### [DATA]
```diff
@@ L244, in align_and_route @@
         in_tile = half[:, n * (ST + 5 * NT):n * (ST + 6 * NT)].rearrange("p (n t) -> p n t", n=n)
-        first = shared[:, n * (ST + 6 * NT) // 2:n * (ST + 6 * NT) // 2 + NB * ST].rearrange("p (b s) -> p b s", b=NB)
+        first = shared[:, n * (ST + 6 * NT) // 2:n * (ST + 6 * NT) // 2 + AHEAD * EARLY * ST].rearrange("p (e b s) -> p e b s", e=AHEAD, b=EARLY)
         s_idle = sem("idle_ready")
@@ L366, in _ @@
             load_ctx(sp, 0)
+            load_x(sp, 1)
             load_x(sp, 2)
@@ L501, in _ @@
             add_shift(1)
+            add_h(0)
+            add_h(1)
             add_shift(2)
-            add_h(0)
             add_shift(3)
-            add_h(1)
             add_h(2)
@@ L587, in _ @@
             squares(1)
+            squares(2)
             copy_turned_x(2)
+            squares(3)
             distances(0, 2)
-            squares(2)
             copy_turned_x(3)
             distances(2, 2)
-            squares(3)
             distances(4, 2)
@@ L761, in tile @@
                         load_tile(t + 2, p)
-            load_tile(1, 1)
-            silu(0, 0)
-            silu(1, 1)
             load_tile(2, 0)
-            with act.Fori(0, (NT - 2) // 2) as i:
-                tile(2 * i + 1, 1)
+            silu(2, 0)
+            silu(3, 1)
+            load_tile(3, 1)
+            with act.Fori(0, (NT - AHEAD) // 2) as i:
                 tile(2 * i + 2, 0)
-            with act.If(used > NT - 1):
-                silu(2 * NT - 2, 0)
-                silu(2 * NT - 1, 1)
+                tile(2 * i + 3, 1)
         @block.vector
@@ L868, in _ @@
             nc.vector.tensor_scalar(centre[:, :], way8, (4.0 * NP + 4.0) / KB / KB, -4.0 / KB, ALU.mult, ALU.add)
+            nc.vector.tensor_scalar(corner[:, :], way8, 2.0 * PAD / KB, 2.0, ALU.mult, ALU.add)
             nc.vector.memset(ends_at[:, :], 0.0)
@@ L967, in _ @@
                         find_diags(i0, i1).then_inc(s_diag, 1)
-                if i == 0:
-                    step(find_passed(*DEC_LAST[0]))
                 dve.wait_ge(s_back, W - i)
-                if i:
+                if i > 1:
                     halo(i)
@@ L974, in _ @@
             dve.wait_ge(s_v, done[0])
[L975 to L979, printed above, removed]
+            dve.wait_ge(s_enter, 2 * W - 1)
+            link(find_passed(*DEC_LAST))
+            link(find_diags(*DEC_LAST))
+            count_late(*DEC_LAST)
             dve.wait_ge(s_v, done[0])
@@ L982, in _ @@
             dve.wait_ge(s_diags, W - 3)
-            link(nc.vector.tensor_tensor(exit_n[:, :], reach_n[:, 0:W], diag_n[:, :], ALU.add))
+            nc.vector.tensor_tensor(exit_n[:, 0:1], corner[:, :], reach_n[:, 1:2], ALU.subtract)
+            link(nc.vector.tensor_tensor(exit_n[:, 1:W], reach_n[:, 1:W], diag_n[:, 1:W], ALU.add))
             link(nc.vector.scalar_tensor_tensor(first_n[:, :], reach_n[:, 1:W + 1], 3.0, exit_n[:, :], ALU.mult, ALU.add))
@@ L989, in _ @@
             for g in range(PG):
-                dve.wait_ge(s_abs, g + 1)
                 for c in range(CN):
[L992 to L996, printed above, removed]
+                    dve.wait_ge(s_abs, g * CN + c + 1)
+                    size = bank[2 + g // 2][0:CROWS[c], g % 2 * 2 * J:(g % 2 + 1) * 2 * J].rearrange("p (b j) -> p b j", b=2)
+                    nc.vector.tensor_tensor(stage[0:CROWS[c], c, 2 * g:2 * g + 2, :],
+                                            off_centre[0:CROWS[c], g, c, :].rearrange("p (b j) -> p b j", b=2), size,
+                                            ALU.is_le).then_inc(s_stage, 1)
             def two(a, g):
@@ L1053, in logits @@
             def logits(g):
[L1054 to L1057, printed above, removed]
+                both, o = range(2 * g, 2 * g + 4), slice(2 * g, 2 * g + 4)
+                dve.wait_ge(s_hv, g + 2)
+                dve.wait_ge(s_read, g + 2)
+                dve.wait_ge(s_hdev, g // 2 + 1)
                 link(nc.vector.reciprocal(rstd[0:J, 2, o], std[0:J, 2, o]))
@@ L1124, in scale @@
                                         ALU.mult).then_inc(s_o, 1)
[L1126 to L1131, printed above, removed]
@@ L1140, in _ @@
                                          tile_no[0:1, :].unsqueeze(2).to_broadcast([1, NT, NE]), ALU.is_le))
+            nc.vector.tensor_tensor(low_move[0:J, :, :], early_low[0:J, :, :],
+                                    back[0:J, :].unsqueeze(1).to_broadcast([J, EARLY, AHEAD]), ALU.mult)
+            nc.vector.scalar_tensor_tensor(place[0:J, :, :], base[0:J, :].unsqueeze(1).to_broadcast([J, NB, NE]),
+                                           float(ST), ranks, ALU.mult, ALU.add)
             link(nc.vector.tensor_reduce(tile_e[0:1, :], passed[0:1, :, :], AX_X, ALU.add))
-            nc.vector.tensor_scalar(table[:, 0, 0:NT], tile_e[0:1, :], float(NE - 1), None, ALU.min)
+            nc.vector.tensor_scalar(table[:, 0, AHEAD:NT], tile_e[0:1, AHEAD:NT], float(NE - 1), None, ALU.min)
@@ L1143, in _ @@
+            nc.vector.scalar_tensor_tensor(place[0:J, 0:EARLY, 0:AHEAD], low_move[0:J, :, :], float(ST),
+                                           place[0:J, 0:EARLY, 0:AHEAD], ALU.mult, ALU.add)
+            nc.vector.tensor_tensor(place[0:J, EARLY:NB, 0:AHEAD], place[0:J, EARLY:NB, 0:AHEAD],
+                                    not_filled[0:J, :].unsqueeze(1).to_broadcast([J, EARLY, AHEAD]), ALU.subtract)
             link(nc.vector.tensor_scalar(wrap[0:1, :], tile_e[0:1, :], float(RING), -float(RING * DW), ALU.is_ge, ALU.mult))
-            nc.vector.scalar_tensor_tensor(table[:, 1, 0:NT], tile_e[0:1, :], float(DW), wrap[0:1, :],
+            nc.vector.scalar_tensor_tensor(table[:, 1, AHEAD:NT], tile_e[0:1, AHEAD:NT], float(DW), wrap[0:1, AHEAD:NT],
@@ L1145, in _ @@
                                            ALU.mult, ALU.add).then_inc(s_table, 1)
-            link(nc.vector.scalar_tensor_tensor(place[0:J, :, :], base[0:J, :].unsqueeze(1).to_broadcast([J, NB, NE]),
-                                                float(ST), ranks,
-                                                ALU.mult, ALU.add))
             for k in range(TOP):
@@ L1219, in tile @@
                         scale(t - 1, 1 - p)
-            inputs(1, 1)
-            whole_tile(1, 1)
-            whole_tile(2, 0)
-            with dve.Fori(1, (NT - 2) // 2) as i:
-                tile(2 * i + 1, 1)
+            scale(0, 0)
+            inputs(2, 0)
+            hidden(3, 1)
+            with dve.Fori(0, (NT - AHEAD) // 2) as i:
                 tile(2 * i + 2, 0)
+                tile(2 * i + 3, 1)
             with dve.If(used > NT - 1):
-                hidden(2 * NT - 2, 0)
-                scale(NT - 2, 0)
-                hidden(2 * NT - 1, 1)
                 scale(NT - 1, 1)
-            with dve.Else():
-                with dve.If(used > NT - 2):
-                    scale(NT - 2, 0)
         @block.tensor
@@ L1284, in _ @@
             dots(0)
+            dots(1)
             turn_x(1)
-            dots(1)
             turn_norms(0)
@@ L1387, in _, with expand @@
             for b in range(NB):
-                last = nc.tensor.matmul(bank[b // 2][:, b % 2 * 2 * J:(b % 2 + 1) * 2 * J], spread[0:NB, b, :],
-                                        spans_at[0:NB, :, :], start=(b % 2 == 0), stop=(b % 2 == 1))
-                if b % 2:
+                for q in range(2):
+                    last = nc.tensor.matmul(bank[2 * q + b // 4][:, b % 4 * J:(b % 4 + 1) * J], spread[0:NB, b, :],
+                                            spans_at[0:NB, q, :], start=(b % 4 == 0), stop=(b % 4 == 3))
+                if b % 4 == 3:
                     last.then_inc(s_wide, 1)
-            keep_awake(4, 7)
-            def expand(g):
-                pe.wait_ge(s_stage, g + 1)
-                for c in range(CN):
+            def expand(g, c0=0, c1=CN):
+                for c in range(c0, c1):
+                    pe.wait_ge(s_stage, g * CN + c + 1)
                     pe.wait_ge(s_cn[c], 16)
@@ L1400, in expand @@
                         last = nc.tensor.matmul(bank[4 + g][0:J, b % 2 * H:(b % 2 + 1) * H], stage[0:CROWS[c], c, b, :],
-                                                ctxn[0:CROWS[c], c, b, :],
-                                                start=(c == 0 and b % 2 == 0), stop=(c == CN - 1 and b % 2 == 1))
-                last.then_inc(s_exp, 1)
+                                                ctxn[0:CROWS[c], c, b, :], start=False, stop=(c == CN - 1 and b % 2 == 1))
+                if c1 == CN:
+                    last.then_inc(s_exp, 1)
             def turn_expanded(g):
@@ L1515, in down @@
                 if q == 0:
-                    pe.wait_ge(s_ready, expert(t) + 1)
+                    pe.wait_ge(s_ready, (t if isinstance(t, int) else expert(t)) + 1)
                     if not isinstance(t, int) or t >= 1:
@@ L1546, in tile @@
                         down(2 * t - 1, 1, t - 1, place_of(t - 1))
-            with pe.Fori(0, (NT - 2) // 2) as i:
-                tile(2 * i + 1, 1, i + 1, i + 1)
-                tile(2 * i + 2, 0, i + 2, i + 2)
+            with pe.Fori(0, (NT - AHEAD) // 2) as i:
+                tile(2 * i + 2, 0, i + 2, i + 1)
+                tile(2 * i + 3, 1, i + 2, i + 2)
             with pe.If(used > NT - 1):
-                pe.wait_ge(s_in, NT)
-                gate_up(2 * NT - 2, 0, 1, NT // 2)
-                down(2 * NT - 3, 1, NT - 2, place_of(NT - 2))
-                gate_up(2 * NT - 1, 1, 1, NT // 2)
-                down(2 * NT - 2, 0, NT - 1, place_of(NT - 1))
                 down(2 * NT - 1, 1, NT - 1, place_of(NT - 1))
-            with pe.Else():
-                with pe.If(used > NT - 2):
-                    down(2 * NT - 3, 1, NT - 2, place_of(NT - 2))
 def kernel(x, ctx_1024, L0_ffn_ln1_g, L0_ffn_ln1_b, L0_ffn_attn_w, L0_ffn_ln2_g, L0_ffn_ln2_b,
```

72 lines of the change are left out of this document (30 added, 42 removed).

### [TASK REQUIREMENTS]
Among the lines of the listing above, which ones hold "corner"? Copy them.

### [WRITTEN REPLY]
+            nc.vector.tensor_scalar(corner[:, :], way8, 2.0 * PAD / KB, 2.0, ALU.mult, ALU.add)
+            nc.vector.tensor_tensor(exit_n[:, 0:1], corner[:, :], reach_n[:, 1:2], ALU.subtract)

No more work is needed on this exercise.